I think this would be better suited on gearhead-efi.com forum. Nice work
It is already. I decided to share with nefmoto users, since it is another great open source platform for DYI heads.
Great to see more open source tuning tools! Thanks for posting!
For those curious about what it actually does:
I read the source and it looks like the tool uses a variety of XML definition files and some currently GM-specific hard-coded opcode skeleton cross-correlation to locate segments and tables, and then has a map editor and an XDF generator built in as well.
While everything looks very GM specific, I think the conceptual approach is very similar to the older version of 360Trev's ME7 Swiss Army Knife
https://github.com/360trev/ME7RomTool_Ferrari/ , before he added the actual opcode disassembler. Basically, look for known opcode sequences for specific map and table lookups, and then extract the address xrefs from inside of those functions to locate the maps and tables themselves.
You are almost correct, unless that there is almost nothing GM hardcoded[some specific checksums of one type of files] and almost everything is user configurable.
The tableseek-xxxx.xml have the search strings patterns that find the tables addresses and offsets.
Not sure where I got inspirations for this. Maybe repeatable compilers patterns found in the disassemblies of different revisions. Maybe some net ideas. Who knows - might have stumbled upon swiss knife that tool at some point.
There is some example in the xml folder.
For example if this search string is unique in any revision you are working with
20 70 05 b0 @ @ @ @ 30 38 * * * * * * * * * * * * c0 f8 +D12
It can take an indexed lookup address.
@@@@ is the address of the lookup table`s addresses.
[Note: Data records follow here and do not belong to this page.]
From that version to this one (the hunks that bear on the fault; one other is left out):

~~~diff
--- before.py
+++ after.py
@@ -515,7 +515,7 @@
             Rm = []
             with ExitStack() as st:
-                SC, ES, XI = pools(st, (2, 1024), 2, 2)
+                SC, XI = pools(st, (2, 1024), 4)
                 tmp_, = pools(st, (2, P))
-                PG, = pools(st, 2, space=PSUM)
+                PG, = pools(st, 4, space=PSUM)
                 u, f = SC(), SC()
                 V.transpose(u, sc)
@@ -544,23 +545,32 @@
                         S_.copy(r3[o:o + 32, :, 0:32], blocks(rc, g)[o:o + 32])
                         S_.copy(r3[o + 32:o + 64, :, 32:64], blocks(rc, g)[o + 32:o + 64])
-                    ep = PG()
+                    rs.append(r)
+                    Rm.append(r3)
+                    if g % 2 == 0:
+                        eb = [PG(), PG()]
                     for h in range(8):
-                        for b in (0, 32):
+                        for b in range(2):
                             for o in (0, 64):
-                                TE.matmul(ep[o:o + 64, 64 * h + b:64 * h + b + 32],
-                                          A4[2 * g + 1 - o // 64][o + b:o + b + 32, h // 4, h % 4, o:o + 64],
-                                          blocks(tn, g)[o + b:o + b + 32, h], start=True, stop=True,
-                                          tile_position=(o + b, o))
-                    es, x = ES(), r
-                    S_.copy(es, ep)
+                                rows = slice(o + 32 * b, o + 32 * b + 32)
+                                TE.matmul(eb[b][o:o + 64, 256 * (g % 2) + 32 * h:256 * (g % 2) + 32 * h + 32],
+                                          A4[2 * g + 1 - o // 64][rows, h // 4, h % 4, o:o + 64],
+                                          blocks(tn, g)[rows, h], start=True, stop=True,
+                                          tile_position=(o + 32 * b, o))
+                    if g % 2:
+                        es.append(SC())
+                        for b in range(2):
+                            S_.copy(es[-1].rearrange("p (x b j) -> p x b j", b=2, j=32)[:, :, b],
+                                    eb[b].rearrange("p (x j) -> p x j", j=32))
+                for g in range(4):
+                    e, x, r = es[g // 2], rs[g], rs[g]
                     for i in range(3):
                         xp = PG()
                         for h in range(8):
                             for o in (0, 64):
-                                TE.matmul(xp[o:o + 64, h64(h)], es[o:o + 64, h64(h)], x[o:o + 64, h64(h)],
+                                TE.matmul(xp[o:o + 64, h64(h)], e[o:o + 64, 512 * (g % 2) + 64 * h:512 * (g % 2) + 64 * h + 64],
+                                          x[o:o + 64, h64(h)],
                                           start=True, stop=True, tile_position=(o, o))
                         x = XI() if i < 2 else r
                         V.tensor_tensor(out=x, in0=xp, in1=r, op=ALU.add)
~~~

+D12 is the offset from @@@@ where the final addresses is read.
You can even find double or triple indexed stuff for example +d12 +156 and so on.
For research of unknown multiple tables, there is tablesearch-xxx.xml It will find all tables with the same table lookup opcodes, but you have to figure which one does what.
This is for the very advanced users so I can bring some basic stuff first, how it works.
The autodetect.xml contains rules or some specfic identifiers of the bin file, so it can be easily identified as a type upon opening.
The checksum xml files[open from settings->edit config(xml)] can set complex multiple checksums, where start-end addresses can be taken from bin if hardcoded in the file, or searched, or you can just hardcode them, add offsets and so on.
Also in that xml file you configure how to take p/ns or other stored data as engine identifiers, Vin numbers and anything that is stored at specific address in ascii, integer or hex.
If a file have a p/n stored that can be retrieved when the file is opened, you can set some CVN calculation to check if the file have been altered or is completely stock. Just add the entry in CVN list.
As for the Tuner part. it can work with anything you throw at as long as you have a definition xml, or some xdf can be imported too.